**Task requirements**
Would you please return the lines of the entries below starting at the line that has "for s in range(3, NG" and ending at the line that has "RaceCondition: Single-core race (core 0)", both included, exactly as they are?

**Records provided**
::::::::
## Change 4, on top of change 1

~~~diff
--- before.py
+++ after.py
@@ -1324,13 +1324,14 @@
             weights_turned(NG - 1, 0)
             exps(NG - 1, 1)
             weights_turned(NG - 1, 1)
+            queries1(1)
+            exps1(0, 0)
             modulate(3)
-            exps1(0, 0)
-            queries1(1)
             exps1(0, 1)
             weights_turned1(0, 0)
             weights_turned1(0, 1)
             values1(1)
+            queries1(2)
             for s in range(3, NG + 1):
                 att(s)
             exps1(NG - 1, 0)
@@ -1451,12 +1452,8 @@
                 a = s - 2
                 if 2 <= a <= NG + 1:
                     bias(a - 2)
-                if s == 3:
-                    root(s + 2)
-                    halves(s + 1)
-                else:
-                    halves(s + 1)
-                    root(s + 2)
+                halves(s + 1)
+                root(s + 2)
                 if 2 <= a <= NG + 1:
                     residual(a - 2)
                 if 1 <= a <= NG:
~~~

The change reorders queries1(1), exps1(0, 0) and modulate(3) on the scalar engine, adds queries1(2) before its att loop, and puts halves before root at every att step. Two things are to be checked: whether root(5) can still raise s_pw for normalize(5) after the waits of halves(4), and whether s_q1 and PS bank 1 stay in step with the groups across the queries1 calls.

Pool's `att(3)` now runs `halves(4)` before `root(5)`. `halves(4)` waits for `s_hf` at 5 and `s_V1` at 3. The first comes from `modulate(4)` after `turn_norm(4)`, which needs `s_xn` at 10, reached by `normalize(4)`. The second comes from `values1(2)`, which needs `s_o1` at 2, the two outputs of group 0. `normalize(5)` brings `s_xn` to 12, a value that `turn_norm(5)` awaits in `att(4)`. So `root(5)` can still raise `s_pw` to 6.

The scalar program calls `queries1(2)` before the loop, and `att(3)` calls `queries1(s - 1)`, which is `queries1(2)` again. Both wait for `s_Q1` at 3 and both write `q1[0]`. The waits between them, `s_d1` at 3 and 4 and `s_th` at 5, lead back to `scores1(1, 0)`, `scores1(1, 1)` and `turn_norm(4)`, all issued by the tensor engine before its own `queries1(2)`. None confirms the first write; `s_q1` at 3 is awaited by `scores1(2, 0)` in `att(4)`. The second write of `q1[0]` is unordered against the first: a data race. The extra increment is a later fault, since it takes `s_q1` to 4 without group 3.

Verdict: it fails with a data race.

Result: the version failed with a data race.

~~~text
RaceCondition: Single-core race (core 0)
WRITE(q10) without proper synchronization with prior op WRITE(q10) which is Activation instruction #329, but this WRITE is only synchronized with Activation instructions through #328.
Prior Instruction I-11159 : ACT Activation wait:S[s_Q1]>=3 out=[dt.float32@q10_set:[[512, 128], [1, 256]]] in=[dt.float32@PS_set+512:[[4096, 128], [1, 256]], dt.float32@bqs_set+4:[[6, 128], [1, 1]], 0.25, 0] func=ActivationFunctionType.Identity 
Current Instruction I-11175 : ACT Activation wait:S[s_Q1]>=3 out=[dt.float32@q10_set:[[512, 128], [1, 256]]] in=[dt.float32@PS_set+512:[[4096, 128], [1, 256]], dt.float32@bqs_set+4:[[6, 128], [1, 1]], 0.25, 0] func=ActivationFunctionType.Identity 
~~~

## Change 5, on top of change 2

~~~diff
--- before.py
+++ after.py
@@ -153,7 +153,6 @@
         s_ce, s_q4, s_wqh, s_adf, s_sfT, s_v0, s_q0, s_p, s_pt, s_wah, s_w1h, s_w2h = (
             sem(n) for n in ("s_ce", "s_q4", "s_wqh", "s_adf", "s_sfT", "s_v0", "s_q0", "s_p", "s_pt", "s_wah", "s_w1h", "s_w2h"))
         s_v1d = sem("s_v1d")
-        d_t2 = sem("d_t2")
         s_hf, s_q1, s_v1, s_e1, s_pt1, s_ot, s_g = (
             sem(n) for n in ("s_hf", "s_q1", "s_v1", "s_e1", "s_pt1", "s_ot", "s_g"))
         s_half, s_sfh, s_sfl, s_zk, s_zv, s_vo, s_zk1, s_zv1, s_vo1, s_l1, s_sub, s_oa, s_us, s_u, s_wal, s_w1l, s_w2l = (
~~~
::::::::
**Task result**
             for s in range(3, NG + 1):
                 att(s)
             exps1(NG - 1, 0)
@@ -1451,12 +1452,8 @@
                 a = s - 2
                 if 2 <= a <= NG + 1:
                     bias(a - 2)
-                if s == 3:
-                    root(s + 2)
-                    halves(s + 1)
-                else:
-                    halves(s + 1)
-                    root(s + 2)
+                halves(s + 1)
+                root(s + 2)
                 if 2 <= a <= NG + 1:
                     residual(a - 2)
                 if 1 <= a <= NG:
~~~

The change reorders queries1(1), exps1(0, 0) and modulate(3) on the scalar engine, adds queries1(2) before its att loop, and puts halves before root at every att step. Two things are to be checked: whether root(5) can still raise s_pw for normalize(5) after the waits of halves(4), and whether s_q1 and PS bank 1 stay in step with the groups across the queries1 calls.

Pool's `att(3)` now runs `halves(4)` before `root(5)`. `halves(4)` waits for `s_hf` at 5 and `s_V1` at 3. The first comes from `modulate(4)` after `turn_norm(4)`, which needs `s_xn` at 10, reached by `normalize(4)`. The second comes from `values1(2)`, which needs `s_o1` at 2, the two outputs of group 0. `normalize(5)` brings `s_xn` to 12, a value that `turn_norm(5)` awaits in `att(4)`. So `root(5)` can still raise `s_pw` to 6.

The scalar program calls `queries1(2)` before the loop, and `att(3)` calls `queries1(s - 1)`, which is `queries1(2)` again. Both wait for `s_Q1` at 3 and both write `q1[0]`. The waits between them, `s_d1` at 3 and 4 and `s_th` at 5, lead back to `scores1(1, 0)`, `scores1(1, 1)` and `turn_norm(4)`, all issued by the tensor engine before its own `queries1(2)`. None confirms the first write; `s_q1` at 3 is awaited by `scores1(2, 0)` in `att(4)`. The second write of `q1[0]` is unordered against the first: a data race. The extra increment is a later fault, since it takes `s_q1` to 4 without group 3.

Verdict: it fails with a data race.

Result: the version failed with a data race.

~~~text
RaceCondition: Single-core race (core 0)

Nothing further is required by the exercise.